Se continui a rimandare per colpa di un traguardo che ancora non hai visto

Cominci a dire che la gente fa sogni strani quando i tuoi sono peggio, ma non insisti.

La crisi ti fa stare male ma ti ci immedesimi nel nuovo governo

E il motivo è perché stavolta è più dura ma non è certo colpa di questo inverno.

Come le bambole rotte che se ne stanno in una stanza: occhi fissi, senza sguardo e senza memorie

Escono poco la sera da quando hanno perso i tempi allegri, tempi densi per i canta storie.

Se ti chiedi cosa aspetta l’artigiano a riparare quelle bambole

Forse è ora che capisci chi riesce a muovere le nuvole

Con la mente compressa dall’inutilità dell’indecisione

Sarebbe bello festeggiare la nascita della tua ragione.

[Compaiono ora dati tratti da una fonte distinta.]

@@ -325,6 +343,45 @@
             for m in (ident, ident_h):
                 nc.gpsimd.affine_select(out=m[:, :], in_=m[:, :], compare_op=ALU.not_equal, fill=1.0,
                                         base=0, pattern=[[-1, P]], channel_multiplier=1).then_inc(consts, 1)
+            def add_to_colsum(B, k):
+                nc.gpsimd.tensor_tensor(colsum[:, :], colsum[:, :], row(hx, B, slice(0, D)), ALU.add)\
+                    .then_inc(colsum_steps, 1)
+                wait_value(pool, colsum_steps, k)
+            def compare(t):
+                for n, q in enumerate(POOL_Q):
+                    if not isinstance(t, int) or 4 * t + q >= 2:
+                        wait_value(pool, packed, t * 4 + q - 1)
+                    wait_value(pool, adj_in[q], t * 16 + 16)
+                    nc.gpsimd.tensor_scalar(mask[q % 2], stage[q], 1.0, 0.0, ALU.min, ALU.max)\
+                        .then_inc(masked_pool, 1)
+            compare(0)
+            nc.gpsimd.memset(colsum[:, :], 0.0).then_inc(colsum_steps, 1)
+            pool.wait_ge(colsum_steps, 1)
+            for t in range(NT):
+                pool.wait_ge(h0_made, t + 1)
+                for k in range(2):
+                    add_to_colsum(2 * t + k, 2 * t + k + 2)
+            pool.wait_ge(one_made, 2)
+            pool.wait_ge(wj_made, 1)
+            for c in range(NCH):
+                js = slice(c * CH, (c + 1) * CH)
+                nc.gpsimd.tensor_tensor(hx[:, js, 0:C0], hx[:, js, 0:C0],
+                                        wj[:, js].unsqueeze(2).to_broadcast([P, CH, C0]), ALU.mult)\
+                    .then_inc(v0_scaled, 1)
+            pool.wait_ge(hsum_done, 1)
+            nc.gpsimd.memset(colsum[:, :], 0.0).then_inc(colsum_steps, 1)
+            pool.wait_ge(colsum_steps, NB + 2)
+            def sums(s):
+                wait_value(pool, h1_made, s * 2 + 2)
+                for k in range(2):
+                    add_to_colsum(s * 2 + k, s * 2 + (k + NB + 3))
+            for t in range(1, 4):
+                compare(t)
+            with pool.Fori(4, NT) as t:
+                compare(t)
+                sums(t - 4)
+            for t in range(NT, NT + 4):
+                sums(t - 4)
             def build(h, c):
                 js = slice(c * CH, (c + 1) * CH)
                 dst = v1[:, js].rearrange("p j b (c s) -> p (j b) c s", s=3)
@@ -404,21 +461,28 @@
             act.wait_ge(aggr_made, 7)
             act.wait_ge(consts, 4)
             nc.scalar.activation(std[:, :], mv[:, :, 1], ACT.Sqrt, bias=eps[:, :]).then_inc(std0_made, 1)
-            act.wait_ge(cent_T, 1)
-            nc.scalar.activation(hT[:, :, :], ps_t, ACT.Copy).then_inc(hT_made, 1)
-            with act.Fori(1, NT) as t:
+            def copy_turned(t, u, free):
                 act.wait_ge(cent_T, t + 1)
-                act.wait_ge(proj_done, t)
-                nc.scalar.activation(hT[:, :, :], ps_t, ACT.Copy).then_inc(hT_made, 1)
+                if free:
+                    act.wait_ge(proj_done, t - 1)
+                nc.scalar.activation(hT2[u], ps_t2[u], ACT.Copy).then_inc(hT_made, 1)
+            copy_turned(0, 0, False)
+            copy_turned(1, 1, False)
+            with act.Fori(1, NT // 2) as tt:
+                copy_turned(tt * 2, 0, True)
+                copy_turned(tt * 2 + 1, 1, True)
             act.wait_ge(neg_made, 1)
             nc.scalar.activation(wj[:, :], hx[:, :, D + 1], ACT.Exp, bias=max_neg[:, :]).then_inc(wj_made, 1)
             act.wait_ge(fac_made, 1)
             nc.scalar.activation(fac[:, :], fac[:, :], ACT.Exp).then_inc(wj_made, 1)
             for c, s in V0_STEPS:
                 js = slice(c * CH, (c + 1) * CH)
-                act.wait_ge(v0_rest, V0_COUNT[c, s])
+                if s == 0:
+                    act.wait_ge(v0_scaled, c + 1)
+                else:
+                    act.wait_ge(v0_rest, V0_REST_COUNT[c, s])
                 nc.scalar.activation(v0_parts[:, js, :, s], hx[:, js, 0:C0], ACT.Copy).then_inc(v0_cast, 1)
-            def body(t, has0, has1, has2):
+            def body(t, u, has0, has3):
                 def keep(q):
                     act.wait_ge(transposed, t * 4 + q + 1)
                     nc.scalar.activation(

Aspetto che una città mi tolga il respiro, hai pensato

E quel momento ti sembra sempre piuttosto tradito

E nei tuoi sogni hai pure un marito poeta

Ma è un ricordo impuro che invece ti aggroviglia la meta.

Saranno i tagli a mettere una certa ansia,

o perché la paura ti assale già solo se un cane abbaia.

Sarà banalmente una pensione corta quella che ti aspetta

Ma è solo la tua voglia quella che ha bisogno di fretta.

M.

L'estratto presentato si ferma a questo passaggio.